1
Conversation with Eduard Spranger

Who are you? Tu quis es? This is an unfathomable question. I plunged deeply into it at the end of June 1945 as Eduard Spranger, the famous philosopher and teacher, awaited my response to a questionnaire. On this occasion he told me that my lectures were extremely spirited but that I myself—my personality and my essence—remained opaque. That was a serious accusation, which meant: what you think and say may be interesting and clear; but what you are, your self, your essence, is murky and unclear.

I was shocked by this. What use are the most beautiful lectures, what help the clearest concepts, what use is the mind? It is a matter of essence. Or of being and existence. In short, a difficult problem, not yet solved by philosophy, descended upon my soul. Is transparency of thinking even compatible with opacity of essence? And how are such contradictions possible? Age-old and highly modern contradictions stung me and sank in: thought and being, knowledge and life, intellect against instinct, mind against soul, whole sequences of such antitheses ran wildly through my mind.

What should I now do? Should I strive to become transparent? Or should I try to deliver the proof that I am in reality not so opaque but rather—at least for benevolent radiographers [Durchleuchter]—fully transparent?

I looked at my interrogator and thought: Who are you, in fact, to question me? Whence your superiority? What is the essence of power that empowers and emboldens you to pose such questions to me—questions that are intended to challenge me and thus are, in their final effect, only snares and traps?

Such counterquestions were obvious. But it does not suit me to pose counterquestions. My essence may by opaque, but in any case it is defensive. I am a contemplative person and may tend to sharp formulations, but not in order to take the offensive or the counteroffensive. My essence is slow, soundless, and pliable, like that of a calm river—like the Mosel: tacito rumore Mosellae [“under Mosella’s quiet rustle”].

But I am weak on the defensive as well. I have too little practical interest in myself and too much theoretical interest in the ideas of my opponent, even when they appear as prosecutors. I am too curious about the intellectual presuppositions of each accusation, each charge, and each accuser.
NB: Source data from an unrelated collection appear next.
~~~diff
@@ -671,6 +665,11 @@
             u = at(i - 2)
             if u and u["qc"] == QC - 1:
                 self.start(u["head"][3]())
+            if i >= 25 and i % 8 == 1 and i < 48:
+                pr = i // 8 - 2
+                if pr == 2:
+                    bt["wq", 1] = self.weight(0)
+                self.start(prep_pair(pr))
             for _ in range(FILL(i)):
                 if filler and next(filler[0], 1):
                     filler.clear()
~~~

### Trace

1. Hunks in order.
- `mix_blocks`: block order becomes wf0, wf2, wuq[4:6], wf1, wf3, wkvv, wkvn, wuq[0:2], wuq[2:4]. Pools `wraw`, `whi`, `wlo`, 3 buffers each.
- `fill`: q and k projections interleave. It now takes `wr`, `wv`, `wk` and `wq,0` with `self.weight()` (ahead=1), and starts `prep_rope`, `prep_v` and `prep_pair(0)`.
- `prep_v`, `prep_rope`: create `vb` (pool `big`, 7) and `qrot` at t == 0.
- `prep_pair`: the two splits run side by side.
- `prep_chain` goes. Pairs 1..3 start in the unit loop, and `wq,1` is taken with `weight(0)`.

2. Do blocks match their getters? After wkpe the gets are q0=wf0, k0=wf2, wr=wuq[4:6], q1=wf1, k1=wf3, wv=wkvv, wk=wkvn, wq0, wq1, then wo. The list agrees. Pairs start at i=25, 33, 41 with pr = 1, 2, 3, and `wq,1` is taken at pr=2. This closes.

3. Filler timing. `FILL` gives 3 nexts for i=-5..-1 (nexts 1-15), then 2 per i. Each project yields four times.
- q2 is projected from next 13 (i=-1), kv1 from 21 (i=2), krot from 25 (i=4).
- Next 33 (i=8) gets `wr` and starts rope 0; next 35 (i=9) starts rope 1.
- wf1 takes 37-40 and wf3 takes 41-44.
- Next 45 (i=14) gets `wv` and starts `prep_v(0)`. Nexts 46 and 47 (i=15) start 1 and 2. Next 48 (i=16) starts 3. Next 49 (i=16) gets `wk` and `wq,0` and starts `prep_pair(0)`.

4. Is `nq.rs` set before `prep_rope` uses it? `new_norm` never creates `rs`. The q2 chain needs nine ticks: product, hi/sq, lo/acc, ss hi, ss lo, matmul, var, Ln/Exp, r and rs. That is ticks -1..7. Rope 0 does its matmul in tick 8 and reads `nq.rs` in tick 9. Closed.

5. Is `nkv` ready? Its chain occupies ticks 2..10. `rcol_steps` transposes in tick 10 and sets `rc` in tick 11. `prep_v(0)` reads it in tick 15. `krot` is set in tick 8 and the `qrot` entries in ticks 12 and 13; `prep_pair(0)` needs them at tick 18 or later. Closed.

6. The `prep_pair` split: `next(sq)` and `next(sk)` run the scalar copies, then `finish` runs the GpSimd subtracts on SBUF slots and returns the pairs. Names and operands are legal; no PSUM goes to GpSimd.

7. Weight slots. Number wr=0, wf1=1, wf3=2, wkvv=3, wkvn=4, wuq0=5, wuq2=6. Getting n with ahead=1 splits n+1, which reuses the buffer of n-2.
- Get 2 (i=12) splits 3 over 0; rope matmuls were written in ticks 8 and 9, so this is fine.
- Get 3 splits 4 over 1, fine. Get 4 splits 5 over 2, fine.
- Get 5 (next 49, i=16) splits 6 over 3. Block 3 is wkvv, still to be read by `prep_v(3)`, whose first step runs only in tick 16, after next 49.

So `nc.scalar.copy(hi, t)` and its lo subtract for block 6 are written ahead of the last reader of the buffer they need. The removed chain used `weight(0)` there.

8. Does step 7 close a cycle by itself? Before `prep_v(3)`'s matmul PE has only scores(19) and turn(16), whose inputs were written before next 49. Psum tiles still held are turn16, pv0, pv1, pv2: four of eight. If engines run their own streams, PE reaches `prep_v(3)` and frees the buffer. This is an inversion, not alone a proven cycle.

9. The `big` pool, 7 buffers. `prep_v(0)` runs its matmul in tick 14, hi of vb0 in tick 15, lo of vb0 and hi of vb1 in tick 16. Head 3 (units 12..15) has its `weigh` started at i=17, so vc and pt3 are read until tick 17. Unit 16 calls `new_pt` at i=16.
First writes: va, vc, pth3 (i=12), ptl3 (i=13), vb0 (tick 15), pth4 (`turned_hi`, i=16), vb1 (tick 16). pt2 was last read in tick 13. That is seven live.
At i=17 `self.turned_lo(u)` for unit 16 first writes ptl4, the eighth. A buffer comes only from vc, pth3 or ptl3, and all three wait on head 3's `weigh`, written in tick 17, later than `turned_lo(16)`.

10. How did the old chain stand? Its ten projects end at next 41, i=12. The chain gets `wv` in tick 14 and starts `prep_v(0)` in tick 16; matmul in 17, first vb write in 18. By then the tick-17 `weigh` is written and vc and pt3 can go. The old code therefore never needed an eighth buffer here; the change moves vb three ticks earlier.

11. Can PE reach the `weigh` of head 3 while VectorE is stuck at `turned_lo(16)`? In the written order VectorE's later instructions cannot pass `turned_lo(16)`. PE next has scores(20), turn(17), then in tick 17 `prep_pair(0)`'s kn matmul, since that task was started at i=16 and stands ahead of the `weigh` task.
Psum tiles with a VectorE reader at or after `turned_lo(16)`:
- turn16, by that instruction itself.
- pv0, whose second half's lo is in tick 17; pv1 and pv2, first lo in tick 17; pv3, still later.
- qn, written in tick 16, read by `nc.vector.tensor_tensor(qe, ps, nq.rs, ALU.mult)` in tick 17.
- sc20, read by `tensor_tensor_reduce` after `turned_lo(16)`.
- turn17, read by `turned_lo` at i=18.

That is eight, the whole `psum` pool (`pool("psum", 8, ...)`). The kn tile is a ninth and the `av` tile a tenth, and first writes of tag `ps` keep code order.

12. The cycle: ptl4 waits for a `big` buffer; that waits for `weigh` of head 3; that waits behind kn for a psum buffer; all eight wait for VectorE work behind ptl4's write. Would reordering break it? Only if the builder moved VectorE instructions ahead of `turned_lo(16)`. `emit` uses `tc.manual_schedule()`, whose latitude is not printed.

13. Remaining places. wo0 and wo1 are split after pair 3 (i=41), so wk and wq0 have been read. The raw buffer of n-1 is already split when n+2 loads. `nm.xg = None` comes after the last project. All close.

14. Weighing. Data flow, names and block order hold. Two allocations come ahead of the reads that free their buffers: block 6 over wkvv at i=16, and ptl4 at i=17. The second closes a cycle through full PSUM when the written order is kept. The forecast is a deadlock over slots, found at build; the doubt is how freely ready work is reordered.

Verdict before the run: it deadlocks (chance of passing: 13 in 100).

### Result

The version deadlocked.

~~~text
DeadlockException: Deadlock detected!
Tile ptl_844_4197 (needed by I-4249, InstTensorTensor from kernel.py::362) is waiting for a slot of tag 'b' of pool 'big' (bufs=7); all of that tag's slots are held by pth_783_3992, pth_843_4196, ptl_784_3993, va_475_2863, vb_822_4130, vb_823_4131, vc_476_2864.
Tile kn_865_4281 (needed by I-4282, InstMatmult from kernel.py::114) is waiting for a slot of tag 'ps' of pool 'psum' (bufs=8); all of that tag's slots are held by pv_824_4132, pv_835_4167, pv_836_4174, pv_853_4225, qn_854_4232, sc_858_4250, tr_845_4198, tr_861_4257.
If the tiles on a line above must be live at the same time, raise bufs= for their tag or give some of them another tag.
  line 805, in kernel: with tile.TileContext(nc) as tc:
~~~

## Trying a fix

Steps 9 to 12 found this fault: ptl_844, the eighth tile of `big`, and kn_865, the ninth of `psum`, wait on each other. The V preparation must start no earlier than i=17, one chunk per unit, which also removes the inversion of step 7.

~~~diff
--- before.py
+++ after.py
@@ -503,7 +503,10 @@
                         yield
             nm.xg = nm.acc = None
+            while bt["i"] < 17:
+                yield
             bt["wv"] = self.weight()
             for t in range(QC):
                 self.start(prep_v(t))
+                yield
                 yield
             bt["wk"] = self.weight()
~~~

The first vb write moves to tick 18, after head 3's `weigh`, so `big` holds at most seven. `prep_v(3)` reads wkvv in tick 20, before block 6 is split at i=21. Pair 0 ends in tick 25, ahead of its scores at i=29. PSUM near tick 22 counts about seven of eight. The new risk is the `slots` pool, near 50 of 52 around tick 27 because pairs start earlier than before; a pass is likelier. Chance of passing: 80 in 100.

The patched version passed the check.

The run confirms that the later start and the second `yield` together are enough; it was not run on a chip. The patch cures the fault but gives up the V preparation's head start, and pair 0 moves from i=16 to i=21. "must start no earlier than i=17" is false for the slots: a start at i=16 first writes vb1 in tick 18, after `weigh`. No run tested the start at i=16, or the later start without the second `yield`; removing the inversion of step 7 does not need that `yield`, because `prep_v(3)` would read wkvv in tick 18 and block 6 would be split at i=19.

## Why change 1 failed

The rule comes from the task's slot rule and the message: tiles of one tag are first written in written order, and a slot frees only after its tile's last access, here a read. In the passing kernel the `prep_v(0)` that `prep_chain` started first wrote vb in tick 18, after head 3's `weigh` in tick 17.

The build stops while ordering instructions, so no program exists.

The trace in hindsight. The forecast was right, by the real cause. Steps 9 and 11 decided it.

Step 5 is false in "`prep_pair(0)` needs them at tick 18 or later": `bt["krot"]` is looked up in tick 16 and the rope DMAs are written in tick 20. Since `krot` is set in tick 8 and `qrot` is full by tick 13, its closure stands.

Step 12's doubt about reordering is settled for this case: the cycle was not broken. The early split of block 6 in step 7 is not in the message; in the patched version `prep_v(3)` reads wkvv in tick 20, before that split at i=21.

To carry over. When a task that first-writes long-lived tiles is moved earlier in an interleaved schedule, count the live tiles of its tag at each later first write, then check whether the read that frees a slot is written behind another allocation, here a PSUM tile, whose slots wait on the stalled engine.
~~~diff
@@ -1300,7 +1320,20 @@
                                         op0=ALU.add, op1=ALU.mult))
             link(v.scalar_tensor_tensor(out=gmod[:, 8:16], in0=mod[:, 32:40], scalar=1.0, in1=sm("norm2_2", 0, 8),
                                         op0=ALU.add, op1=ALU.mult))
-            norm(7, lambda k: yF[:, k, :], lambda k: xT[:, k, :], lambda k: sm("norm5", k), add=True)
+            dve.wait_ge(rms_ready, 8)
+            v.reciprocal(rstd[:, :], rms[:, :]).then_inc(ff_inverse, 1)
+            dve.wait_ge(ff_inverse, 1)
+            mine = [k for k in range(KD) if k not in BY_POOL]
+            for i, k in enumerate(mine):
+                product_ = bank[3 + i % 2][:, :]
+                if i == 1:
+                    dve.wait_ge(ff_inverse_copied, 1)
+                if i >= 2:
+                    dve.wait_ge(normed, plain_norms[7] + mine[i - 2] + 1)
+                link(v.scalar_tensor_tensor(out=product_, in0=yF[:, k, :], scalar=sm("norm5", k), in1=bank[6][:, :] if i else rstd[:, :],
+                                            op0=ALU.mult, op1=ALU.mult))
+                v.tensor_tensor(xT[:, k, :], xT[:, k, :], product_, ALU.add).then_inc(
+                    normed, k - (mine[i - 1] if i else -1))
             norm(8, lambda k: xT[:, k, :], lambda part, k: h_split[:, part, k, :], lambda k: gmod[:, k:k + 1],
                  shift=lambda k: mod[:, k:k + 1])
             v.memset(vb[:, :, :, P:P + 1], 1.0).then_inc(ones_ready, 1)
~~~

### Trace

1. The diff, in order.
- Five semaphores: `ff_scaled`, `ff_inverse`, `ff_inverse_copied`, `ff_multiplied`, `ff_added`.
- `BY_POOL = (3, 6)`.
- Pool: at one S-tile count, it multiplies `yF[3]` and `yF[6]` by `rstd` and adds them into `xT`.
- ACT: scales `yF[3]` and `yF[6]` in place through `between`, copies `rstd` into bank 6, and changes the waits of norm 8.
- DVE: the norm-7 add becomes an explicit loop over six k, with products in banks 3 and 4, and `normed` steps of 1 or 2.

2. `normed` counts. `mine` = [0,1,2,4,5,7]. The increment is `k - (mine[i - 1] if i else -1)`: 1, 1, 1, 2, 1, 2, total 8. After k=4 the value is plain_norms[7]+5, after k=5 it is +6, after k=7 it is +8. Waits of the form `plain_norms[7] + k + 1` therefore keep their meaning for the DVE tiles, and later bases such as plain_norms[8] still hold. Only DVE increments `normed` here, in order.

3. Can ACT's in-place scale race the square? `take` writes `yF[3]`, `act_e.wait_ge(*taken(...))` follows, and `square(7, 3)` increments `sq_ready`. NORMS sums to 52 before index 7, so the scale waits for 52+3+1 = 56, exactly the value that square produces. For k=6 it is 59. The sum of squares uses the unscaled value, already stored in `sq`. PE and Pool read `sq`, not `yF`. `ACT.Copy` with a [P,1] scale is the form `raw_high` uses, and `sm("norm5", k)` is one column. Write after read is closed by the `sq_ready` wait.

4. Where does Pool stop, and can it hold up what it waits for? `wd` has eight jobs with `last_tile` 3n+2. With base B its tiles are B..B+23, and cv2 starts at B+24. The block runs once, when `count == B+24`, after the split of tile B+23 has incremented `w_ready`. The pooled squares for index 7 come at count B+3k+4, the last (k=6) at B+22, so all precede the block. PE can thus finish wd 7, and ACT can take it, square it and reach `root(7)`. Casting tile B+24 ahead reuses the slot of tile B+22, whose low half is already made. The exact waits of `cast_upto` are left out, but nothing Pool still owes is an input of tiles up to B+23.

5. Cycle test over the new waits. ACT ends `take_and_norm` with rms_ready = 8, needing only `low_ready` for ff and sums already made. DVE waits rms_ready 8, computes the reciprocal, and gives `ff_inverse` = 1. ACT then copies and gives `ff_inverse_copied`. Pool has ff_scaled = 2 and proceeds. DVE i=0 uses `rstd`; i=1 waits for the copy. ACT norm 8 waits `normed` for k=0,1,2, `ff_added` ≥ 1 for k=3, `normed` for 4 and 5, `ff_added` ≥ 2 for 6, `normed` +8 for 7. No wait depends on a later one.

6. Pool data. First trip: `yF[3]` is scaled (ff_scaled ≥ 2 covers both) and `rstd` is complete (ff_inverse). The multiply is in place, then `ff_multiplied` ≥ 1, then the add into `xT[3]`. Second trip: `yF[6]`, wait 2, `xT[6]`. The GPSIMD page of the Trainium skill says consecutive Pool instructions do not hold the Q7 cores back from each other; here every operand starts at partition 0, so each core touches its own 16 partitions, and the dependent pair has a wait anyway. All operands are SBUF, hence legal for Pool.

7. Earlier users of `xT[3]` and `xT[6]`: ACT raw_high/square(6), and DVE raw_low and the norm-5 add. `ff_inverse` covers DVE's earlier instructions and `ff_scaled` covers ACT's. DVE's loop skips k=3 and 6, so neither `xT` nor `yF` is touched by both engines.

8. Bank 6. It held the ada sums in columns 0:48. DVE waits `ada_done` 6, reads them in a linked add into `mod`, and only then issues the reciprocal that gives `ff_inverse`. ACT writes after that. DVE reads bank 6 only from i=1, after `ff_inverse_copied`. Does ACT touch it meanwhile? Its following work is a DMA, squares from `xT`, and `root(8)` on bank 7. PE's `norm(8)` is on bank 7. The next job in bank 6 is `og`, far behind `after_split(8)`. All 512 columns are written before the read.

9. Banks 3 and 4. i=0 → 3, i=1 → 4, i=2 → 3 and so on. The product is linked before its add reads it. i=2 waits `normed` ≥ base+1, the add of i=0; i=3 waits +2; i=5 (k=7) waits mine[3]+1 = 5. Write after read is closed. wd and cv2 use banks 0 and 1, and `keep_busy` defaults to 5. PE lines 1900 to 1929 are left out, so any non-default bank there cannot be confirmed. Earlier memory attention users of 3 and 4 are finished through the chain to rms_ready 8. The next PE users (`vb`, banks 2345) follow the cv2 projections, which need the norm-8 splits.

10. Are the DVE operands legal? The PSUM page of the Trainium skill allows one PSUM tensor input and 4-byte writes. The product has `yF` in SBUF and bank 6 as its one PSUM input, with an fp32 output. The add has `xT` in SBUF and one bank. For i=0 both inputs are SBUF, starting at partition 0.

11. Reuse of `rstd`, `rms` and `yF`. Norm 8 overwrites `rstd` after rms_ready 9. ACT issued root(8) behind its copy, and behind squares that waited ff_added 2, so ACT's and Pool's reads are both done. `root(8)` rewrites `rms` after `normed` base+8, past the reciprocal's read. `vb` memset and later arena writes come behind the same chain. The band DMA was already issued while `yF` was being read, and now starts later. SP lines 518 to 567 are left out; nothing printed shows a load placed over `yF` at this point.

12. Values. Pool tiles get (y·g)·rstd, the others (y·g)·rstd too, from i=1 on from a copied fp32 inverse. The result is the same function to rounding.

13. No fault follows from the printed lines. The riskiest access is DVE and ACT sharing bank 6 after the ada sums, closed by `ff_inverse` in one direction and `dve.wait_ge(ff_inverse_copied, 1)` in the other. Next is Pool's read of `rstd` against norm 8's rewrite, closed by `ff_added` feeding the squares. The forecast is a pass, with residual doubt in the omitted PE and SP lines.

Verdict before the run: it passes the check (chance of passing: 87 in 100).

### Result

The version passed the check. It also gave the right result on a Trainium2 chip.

For this reason I am neither a good defendant nor a good prosecutor. Nevertheless, I still prefer to be a defendant rather than a prosecutor. The j’accuse types may play their role on the world stage. To me, the prosecutorial is even more sinister than the inquisitorial. Perhaps in my case this can be traced back to theological roots. For Diabolus means “the prosecutor.”1

I am lost if my opponent is very vicious and I am not very good. But this was not the case here. My questioner meant to be strict but not vicious. I, on the other hand, did not mean anything. I wanted and expected nothing from him. I was happy to see him again, for my old love for him had not yet been extinguished. For this reason I could see him, while he did not see me. He was completely imbued with the sense of being right and of having been proven right. He was therefore filled with the sense of being right in every regard: ethically, philosophically, pedagogically, historically, and politically. All that was right, all that rightness could provide, iusta causa and res iudicata, was on his side.

I know as a jurist what that means. I know the small tragedy of human righteousness [Rechthabens]. I also know European international law and its history. I am today—Quincy Wright notwithstanding—the only teacher of law on this earth who has recorded and experienced the problem of just war, including unfortunately civil war, in all of its depth and causes. Thus I also know the great tragedy of human dogmatism.

Therefore I am defenseless. Defenseless but in no sense destroyed. Many years ago I had shown this man—this philosopher and teacher across from whom I now sat as a person he had called into question—all the honor and devotion of my soul. In memory of this time and in the knowledge that I have never done or wished anything evil upon him, I answered him as you answer a philosopher, not a questionnaire. I said to him: my essence may well not be fully transparent, but my case can be named with the help of a name discovered by a great poet. It is the poor, unworthy, and yet nevertheless authentic case of a Christian Epimetheus.

From this answer, however, no further conversation ensued.